__YOUR TASK__: Wherever the word "second" appears in a line below, that line counts; report the total number of such lines only.

__TASK INPUTS__:
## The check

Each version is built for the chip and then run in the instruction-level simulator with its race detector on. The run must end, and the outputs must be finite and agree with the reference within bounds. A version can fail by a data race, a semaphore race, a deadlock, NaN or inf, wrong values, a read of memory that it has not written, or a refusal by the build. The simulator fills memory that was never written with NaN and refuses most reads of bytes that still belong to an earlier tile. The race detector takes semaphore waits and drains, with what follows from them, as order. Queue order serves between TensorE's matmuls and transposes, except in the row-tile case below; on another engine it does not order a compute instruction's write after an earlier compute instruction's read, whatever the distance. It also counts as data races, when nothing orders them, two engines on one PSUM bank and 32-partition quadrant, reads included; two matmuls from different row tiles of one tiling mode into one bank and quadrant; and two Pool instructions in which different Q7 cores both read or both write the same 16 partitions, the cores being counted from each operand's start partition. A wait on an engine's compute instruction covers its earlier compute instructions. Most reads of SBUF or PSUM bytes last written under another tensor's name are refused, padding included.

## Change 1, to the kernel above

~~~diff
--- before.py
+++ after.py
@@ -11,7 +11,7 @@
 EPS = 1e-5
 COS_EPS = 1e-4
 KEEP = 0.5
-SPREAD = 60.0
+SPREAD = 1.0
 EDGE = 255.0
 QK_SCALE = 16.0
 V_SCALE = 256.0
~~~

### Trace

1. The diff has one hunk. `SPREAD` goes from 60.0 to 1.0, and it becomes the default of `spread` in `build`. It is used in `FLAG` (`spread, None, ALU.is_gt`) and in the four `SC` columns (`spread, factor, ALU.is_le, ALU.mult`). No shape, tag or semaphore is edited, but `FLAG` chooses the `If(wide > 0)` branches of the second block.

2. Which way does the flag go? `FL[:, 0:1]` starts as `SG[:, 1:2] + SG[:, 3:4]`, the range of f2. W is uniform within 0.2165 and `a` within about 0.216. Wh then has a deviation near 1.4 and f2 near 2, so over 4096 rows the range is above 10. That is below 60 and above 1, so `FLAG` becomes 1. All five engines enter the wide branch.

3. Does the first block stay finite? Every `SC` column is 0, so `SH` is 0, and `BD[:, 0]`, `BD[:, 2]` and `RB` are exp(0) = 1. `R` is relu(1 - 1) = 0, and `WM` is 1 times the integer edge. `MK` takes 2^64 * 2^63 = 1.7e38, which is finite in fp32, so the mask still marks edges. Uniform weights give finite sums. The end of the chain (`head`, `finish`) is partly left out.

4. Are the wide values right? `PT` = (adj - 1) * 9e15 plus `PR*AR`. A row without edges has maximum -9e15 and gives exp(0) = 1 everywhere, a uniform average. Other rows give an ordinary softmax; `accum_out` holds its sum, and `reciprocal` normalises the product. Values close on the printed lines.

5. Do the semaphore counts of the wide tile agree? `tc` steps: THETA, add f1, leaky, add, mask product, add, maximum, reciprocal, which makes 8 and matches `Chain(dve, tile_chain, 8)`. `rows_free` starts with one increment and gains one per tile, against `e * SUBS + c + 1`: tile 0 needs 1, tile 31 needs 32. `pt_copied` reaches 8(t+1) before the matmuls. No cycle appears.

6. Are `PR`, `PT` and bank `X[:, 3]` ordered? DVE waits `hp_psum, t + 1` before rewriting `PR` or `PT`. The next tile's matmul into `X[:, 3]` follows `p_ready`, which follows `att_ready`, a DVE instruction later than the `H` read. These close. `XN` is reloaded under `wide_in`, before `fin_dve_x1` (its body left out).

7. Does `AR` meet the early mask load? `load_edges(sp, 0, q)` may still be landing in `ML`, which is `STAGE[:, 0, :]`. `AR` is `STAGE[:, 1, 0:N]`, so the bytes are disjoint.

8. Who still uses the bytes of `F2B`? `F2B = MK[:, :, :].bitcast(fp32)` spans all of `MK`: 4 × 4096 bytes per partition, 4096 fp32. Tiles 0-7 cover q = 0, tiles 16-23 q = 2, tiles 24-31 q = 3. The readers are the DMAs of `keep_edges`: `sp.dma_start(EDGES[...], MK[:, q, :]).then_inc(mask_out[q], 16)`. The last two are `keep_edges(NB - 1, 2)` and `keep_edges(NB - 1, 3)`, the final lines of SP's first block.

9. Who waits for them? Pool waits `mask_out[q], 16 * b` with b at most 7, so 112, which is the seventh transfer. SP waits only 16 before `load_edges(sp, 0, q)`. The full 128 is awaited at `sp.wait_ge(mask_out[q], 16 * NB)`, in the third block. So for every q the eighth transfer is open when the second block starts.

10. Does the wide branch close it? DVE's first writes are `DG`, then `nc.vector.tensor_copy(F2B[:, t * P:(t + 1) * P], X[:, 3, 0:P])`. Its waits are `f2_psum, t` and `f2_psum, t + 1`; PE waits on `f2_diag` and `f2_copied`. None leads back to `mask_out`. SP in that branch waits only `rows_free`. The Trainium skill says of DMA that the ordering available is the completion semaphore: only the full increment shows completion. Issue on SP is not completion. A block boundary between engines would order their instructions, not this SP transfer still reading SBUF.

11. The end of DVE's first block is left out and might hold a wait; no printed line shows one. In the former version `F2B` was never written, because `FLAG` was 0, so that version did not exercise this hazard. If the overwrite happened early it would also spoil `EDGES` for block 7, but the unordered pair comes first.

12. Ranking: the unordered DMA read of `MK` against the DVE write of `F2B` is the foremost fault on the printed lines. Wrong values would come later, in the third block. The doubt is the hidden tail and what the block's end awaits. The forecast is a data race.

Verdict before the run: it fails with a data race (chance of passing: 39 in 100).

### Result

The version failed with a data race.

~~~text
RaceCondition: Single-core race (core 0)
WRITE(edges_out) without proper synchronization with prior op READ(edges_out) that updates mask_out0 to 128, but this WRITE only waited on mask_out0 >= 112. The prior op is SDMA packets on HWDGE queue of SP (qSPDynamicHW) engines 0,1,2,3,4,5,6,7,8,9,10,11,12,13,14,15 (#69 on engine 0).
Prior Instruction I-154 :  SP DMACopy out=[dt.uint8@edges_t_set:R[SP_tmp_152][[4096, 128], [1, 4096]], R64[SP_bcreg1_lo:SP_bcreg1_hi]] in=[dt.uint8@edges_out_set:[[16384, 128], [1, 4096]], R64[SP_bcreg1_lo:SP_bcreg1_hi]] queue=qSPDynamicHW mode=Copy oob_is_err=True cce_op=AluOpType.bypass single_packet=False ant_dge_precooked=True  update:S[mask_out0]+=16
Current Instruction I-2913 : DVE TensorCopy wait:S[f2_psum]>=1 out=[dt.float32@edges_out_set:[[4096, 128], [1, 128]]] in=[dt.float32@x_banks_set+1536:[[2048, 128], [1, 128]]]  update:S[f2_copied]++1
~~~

__TASK RESULT__: 2